» Data provided
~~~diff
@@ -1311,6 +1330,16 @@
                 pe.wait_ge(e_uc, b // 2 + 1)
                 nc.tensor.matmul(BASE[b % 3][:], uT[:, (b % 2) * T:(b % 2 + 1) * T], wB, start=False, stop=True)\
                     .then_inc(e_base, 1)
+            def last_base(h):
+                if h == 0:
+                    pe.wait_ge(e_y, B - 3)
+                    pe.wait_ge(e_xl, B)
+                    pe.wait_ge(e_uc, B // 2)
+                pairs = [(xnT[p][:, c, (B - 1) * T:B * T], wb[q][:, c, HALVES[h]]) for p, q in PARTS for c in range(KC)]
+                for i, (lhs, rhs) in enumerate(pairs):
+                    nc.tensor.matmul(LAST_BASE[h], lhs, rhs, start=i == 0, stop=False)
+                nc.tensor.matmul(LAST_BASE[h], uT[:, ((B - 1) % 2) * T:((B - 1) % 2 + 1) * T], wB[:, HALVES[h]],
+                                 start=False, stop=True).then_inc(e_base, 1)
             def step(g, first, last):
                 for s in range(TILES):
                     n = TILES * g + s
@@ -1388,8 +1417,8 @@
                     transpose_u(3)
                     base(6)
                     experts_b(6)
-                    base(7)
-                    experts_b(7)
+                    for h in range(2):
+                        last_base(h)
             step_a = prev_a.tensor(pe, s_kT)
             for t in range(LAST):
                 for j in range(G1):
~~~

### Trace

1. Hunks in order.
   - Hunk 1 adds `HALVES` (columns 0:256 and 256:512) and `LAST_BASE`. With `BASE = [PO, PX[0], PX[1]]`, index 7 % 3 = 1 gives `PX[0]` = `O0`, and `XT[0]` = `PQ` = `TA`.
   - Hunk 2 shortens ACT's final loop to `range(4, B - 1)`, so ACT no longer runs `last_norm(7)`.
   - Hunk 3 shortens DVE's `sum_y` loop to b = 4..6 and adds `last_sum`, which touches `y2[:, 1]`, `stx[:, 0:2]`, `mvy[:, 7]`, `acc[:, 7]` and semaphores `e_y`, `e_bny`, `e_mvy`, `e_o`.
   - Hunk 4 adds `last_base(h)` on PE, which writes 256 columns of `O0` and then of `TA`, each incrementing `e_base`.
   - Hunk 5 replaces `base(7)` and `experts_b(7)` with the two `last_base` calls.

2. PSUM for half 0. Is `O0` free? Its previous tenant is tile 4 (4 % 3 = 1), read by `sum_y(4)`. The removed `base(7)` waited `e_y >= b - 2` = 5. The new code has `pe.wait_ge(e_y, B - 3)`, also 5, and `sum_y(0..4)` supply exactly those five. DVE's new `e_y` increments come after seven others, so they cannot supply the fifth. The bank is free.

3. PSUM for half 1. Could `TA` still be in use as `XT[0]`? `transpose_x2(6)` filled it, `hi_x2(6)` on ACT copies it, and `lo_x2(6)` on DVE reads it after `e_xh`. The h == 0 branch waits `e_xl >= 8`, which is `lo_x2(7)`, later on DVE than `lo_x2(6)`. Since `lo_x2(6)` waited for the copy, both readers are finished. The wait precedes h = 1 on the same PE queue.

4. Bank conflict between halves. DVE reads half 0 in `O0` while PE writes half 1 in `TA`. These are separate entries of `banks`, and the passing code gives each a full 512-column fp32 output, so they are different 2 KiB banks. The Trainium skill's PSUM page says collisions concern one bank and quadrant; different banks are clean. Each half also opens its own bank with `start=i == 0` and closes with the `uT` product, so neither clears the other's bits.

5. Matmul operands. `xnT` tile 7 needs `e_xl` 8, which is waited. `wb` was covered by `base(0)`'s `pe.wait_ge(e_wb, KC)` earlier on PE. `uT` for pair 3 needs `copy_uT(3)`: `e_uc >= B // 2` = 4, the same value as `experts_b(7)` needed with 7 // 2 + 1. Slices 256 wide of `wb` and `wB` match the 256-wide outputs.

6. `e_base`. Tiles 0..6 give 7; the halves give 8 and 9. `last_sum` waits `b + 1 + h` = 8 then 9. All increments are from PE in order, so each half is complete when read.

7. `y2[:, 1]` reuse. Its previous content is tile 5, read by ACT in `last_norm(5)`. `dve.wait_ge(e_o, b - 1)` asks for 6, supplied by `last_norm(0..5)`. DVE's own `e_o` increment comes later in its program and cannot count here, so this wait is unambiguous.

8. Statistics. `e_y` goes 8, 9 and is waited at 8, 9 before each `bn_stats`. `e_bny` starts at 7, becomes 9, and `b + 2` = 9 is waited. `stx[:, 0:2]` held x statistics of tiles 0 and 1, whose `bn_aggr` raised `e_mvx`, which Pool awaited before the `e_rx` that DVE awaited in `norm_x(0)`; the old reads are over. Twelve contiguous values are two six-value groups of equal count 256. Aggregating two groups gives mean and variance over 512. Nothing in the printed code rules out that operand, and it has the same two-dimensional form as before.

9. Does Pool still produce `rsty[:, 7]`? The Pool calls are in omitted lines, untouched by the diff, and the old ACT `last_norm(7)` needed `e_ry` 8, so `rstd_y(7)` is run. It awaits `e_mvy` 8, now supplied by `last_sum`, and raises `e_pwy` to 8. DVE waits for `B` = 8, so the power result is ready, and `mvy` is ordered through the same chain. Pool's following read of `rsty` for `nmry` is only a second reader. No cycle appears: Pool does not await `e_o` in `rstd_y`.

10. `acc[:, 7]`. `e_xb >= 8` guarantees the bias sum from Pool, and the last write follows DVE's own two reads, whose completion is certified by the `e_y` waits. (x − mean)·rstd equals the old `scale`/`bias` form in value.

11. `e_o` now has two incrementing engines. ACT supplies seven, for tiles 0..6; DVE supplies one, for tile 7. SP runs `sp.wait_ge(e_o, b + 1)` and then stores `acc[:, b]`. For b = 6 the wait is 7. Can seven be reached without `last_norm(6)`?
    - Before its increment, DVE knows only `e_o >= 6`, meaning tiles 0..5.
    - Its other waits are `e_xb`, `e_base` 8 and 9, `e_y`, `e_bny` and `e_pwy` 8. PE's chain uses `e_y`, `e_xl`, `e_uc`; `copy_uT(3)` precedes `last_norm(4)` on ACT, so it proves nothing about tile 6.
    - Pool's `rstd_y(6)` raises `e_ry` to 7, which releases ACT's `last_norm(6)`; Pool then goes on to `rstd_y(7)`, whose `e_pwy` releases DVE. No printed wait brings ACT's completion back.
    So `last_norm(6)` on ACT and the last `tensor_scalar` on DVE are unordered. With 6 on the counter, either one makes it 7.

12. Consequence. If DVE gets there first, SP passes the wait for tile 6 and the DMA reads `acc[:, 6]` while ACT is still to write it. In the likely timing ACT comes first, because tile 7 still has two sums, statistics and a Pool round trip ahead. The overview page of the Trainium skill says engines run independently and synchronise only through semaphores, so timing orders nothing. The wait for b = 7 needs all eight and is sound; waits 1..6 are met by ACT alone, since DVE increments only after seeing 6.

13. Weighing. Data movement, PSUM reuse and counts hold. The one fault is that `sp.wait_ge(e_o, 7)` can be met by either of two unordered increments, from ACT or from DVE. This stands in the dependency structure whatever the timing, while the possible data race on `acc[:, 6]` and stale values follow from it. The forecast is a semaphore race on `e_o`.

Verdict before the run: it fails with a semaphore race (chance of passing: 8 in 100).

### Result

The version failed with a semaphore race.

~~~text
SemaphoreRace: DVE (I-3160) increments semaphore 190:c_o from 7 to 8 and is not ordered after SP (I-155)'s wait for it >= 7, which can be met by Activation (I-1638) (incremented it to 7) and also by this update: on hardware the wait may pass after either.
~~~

» Exercise details
One stretch of the lines above is wanted, from the line that contains "- Before its" through the line that contains "ACT's completion back.". Output it exactly.

» Exercise answer
    - Before its increment, DVE knows only `e_o >= 6`, meaning tiles 0..5.
    - Its other waits are `e_xb`, `e_base` 8 and 9, `e_y`, `e_bny` and `e_pwy` 8. PE's chain uses `e_y`, `e_xl`, `e_uc`; `copy_uT(3)` precedes `last_norm(4)` on ACT, so it proves nothing about tile 6.
    - Pool's `rstd_y(6)` raises `e_ry` to 7, which releases ACT's `last_norm(6)`; Pool then goes on to `rstd_y(7)`, whose `e_pwy` releases DVE. No printed wait brings ACT's completion back.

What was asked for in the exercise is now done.